Antes de precipitarse definitivamente, unos traficantes le habían roto los dientes. La paliza que hizo añicos su boca no hubiese sucedido si no hubiese fatigado las calles de San Francisco en busca de heroína. Se ha escrito mucho sobre los dientes de Chet Baker. Se cuenta siempre que el músico brillante tuvo que reformar su manera de tocar. Sin dientes, nada era como antes. Antes de perderlos, fue uno de esos poetas sublimes del jazz —con Bill Evans, con Charlie Parker, con Lester Young— que hacían bailar el alma o la prendían de amor. Como si tuviera alas: así tituló su autobiografía. Hoy, temprano, escuchando My funny Valentine, he tenido alas yo mismo. Me servirán para el miércoles. Qué preciosa melodía, qué adentro llega. No es nada que requiera disciplina.

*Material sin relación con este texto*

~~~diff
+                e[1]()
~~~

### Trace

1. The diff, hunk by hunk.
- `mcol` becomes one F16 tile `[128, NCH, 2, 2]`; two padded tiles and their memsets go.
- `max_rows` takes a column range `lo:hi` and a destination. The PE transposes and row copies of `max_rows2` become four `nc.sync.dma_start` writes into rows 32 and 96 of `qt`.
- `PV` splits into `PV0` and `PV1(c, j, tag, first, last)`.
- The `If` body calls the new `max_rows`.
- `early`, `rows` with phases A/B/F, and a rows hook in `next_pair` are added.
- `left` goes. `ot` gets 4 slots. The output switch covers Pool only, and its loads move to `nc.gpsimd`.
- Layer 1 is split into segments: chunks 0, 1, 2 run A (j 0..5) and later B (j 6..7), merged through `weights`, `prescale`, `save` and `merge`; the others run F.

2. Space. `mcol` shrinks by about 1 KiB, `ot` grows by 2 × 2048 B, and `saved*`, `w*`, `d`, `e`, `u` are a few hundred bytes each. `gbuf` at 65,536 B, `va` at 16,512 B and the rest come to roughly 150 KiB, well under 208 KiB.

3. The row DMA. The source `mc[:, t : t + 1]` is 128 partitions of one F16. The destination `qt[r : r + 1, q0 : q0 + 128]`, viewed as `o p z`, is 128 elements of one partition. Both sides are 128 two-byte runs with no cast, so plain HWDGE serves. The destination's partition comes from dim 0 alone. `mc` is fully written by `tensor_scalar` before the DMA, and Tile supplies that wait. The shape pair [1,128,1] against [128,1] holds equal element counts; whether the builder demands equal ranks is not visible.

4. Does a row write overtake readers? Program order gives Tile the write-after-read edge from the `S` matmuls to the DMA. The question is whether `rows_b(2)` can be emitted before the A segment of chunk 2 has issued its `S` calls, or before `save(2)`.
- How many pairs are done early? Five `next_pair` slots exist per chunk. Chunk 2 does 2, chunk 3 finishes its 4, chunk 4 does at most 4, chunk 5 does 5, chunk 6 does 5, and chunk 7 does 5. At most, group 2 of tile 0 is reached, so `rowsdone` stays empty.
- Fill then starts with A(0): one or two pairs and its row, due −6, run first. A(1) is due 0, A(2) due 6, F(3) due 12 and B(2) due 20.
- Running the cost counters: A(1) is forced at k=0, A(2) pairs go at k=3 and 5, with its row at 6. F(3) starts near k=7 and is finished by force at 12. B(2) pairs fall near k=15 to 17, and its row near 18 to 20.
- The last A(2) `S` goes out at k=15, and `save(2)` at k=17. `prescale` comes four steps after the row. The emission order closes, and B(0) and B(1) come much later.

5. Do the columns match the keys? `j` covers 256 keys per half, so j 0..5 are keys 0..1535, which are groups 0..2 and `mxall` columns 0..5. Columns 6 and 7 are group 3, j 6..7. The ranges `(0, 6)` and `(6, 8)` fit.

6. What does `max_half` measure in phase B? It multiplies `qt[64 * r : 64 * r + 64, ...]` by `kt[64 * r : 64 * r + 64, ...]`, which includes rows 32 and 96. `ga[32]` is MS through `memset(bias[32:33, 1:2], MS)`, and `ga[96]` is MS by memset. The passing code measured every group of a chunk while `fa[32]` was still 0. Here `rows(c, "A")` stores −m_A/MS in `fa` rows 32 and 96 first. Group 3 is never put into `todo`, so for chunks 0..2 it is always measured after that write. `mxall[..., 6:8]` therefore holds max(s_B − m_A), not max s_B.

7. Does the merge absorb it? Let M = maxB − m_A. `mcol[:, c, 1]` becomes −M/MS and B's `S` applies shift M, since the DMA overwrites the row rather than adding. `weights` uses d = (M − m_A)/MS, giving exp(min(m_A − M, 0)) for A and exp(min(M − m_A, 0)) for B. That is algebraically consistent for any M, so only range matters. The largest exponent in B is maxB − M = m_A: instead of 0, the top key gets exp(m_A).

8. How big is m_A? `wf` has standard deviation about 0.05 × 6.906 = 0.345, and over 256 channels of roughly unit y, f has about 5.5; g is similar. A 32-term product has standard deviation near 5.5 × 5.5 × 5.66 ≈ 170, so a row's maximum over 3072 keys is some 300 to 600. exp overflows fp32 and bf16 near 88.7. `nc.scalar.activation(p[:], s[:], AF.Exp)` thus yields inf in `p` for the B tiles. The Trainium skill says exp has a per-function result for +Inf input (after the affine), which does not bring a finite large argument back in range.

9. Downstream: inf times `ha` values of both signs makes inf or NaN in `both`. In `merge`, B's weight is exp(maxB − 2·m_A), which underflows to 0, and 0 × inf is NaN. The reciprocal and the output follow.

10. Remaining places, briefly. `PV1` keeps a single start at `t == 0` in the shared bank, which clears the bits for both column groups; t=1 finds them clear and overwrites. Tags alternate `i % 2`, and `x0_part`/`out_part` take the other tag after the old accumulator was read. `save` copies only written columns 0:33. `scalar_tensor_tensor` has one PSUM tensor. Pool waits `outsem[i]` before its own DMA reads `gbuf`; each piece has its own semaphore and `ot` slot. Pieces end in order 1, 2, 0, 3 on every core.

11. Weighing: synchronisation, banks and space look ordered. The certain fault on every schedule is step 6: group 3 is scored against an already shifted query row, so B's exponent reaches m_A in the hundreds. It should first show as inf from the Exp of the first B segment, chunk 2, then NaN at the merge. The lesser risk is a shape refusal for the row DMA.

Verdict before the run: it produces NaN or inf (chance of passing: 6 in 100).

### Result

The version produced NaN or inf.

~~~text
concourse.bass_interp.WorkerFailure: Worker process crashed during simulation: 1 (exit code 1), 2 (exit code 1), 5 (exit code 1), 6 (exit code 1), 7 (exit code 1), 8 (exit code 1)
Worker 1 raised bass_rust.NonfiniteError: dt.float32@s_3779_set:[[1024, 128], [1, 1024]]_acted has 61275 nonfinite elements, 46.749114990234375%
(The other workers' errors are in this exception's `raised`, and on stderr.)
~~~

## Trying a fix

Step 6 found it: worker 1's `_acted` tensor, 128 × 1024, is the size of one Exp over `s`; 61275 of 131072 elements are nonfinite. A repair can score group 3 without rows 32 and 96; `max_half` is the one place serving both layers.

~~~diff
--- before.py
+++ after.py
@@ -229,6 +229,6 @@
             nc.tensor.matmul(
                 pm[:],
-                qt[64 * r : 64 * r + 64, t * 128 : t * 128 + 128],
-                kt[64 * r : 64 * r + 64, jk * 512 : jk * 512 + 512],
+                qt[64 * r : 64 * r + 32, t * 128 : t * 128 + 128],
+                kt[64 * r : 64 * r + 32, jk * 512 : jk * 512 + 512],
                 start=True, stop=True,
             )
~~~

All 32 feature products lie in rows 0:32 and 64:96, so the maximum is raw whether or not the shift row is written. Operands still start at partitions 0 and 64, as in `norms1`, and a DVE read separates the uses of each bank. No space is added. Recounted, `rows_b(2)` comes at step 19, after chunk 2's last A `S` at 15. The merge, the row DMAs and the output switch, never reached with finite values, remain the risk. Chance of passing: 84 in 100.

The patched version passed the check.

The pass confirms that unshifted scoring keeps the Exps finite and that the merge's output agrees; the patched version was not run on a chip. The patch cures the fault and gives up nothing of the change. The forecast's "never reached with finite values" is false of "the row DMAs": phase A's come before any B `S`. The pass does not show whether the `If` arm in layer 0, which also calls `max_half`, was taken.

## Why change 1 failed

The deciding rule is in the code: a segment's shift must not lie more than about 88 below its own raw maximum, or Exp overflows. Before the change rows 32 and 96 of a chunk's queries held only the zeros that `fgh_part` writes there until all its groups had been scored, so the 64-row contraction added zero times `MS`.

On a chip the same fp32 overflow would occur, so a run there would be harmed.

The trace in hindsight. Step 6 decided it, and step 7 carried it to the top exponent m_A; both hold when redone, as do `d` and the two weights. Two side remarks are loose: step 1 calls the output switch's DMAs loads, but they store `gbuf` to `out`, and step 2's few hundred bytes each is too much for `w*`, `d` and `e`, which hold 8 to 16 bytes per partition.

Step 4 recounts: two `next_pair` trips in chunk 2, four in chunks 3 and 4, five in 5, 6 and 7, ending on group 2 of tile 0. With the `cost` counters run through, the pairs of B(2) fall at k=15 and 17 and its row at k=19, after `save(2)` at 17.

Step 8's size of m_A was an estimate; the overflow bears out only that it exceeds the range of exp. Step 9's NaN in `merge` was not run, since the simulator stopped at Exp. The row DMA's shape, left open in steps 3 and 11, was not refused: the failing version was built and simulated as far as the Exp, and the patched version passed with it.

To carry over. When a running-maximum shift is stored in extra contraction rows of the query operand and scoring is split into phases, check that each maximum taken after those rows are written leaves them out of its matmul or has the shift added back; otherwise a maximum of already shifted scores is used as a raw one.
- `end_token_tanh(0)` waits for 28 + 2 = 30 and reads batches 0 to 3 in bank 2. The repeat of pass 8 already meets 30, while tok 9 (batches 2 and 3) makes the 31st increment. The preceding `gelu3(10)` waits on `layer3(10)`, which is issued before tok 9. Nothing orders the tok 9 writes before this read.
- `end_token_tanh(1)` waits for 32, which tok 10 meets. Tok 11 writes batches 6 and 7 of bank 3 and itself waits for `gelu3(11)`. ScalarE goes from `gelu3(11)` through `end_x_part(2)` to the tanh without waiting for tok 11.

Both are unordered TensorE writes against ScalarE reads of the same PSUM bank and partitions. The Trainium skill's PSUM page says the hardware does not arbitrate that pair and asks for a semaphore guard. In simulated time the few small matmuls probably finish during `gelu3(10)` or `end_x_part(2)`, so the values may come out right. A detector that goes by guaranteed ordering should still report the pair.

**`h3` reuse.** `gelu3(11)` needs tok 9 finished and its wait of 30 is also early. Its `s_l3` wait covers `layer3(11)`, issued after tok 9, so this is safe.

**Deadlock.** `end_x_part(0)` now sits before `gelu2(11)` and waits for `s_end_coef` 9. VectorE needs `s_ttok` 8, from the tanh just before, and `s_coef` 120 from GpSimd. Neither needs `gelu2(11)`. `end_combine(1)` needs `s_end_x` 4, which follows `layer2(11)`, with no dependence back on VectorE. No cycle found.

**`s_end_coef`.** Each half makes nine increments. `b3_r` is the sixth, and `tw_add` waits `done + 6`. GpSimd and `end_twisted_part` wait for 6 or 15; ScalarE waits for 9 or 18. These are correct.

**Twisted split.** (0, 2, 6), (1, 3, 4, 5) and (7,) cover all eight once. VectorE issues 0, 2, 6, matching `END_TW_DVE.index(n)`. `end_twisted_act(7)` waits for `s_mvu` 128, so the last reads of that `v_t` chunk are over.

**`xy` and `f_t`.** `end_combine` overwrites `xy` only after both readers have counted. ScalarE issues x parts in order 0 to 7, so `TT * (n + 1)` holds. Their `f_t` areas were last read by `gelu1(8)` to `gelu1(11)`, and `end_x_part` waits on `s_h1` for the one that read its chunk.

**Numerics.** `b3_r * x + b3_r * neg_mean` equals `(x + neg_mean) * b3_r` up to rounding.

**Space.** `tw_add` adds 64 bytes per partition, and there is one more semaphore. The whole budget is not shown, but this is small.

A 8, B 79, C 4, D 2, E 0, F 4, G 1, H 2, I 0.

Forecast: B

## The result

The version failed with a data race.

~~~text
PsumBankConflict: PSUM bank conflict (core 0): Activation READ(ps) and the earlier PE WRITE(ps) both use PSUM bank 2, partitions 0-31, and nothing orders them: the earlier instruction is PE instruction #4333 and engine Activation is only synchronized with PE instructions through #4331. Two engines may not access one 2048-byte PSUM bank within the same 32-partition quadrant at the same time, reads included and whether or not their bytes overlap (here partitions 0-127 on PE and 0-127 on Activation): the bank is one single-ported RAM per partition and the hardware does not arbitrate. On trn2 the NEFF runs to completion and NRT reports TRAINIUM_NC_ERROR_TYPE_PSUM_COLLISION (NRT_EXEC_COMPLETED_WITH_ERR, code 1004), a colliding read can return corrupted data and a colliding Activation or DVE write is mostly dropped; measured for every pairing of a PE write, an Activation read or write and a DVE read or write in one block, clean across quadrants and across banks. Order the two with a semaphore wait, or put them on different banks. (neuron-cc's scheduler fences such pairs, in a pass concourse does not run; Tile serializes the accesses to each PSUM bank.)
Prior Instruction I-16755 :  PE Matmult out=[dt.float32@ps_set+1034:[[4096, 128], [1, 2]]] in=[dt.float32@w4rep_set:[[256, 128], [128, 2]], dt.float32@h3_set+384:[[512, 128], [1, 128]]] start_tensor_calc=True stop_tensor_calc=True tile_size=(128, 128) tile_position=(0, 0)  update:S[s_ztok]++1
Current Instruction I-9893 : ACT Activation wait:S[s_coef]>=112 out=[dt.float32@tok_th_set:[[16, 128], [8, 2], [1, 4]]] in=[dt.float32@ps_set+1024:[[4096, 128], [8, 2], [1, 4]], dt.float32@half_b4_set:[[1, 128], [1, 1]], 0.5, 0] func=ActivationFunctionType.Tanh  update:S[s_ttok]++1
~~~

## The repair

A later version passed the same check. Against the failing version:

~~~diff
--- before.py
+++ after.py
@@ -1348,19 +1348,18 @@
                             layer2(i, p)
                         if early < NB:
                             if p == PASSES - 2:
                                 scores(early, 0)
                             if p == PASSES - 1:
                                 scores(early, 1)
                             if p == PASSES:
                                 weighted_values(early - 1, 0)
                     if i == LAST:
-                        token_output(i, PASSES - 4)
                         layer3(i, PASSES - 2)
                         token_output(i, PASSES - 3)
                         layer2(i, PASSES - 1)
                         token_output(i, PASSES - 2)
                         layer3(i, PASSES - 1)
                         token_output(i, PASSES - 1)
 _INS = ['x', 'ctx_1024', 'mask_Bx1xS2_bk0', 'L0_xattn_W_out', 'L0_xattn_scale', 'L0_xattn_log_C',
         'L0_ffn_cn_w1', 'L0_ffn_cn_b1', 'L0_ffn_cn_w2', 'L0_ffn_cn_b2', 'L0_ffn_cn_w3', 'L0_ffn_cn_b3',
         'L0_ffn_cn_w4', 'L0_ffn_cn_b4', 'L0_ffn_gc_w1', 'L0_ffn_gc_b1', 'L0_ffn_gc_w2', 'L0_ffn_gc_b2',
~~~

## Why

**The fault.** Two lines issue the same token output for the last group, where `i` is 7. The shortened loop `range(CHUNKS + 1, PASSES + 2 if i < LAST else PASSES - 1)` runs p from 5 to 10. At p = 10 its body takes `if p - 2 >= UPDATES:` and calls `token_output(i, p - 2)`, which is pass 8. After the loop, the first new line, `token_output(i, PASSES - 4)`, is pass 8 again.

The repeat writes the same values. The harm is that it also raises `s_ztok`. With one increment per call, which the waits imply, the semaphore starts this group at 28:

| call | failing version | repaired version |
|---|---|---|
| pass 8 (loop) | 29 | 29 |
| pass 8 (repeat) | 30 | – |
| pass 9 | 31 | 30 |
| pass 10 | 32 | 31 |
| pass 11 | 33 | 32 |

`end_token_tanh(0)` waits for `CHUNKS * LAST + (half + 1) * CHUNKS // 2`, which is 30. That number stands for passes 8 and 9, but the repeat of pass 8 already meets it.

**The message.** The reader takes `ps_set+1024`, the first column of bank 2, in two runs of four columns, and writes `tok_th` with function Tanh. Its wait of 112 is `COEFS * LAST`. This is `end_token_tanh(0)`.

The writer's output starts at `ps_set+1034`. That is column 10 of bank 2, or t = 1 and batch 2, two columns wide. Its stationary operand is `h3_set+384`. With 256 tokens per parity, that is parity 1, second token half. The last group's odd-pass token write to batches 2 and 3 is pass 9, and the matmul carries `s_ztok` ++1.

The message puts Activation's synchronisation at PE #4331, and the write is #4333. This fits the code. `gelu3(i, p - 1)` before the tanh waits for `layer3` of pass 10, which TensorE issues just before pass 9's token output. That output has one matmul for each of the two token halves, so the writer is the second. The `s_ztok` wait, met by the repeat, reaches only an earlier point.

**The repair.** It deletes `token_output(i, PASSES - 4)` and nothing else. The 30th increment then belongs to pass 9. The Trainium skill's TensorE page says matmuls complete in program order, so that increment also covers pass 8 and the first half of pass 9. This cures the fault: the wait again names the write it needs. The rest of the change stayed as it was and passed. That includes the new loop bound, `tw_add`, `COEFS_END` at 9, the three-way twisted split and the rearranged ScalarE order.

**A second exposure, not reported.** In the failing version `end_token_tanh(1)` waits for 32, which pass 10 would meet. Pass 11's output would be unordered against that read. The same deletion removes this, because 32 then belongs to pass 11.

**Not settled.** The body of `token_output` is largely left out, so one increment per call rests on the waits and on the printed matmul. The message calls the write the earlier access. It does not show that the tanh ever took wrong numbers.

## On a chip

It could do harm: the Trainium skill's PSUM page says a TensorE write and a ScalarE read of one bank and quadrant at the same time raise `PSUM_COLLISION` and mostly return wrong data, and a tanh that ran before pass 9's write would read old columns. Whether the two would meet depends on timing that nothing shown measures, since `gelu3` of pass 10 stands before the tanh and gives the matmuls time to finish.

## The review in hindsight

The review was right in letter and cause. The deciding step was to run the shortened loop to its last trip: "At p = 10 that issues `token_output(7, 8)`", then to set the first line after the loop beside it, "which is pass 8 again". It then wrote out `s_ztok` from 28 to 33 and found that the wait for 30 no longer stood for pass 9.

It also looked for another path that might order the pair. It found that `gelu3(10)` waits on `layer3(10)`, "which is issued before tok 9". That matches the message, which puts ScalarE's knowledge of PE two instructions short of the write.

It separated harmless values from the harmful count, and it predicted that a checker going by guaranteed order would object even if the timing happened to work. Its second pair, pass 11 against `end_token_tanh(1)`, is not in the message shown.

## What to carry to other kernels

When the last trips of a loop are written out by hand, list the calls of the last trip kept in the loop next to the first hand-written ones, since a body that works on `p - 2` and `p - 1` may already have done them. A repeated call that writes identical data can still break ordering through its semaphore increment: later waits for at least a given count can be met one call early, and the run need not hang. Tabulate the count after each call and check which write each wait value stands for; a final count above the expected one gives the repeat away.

Se siente que vivir vale la pena cuando uno aplica con esmero el corazón. Porque a Chet Baker se le escucha con el corazón. No basta el oído. Querría uno pensar que ahora estará hablando con los ángeles. Les tocará algo de los años dorados. Nunca dejaron de serlo. Más personaje que músico a veces, Chet Baker se impregnó de ese aura de malditismo que persigue con frecuencia a los genios de cualquier disciplina artística (anoche leí poemas de Bukowski, por cierto) y no salió indemne de ese fulgor que se arrogó adrede y con el que fue feliz, a su manera, y con el que hizo felices a los demás. Hace hoy 30 años que saltó (o lo arrojaron, quién sabe) de la tercera plata de un hotel de Amsterdam. Estaba en horas bajas, no tenía el oficio de antaño, trabajaba a destajo para pagarse los vicios y, entre medias, a caballo (nunca mejor dicho eso del caballo) entre una sesión discográfica y otra, tocaba en clubs de mala muerte, sin importarle en demasía si podía o no podía tocar. Siguió en la brecha hasta el final. El bello Chet Baker, el Miles Davis blanco, nunca lo tuvo fácil. Nunca fue un embajador del jazz. Hay discos suyos que no merecen la pena, hubo conciertos en los que no respetó al público y salió herido de muerte o muerto sin ambages. Hoy, leo en El País, hace treinta años que dejó este mundo. Lo de siempre, lo de las necrológicas: sigue vivo, suena cuando uno lo reclama, vuelve a engolosinarnos (Isabel Huete, ahora la palabra es tuya, más que mía) cada vez que hace que su trompeta hable o su voz, la más dulce que ha tenido el jazz, nos haga salir de este mundo y visitar otros. Él lo hacía a capricho. Se iba cuando lo deseaba, volvía después, más humano, más débil, enfermo.

No hay comentarios:

Jazz / 11 / Chet Baker

  La ocupación del ángel es la música de las catedrales. Le concierne el temblor de la piedra. Nadie ha entendido esa destreza sutilísima co...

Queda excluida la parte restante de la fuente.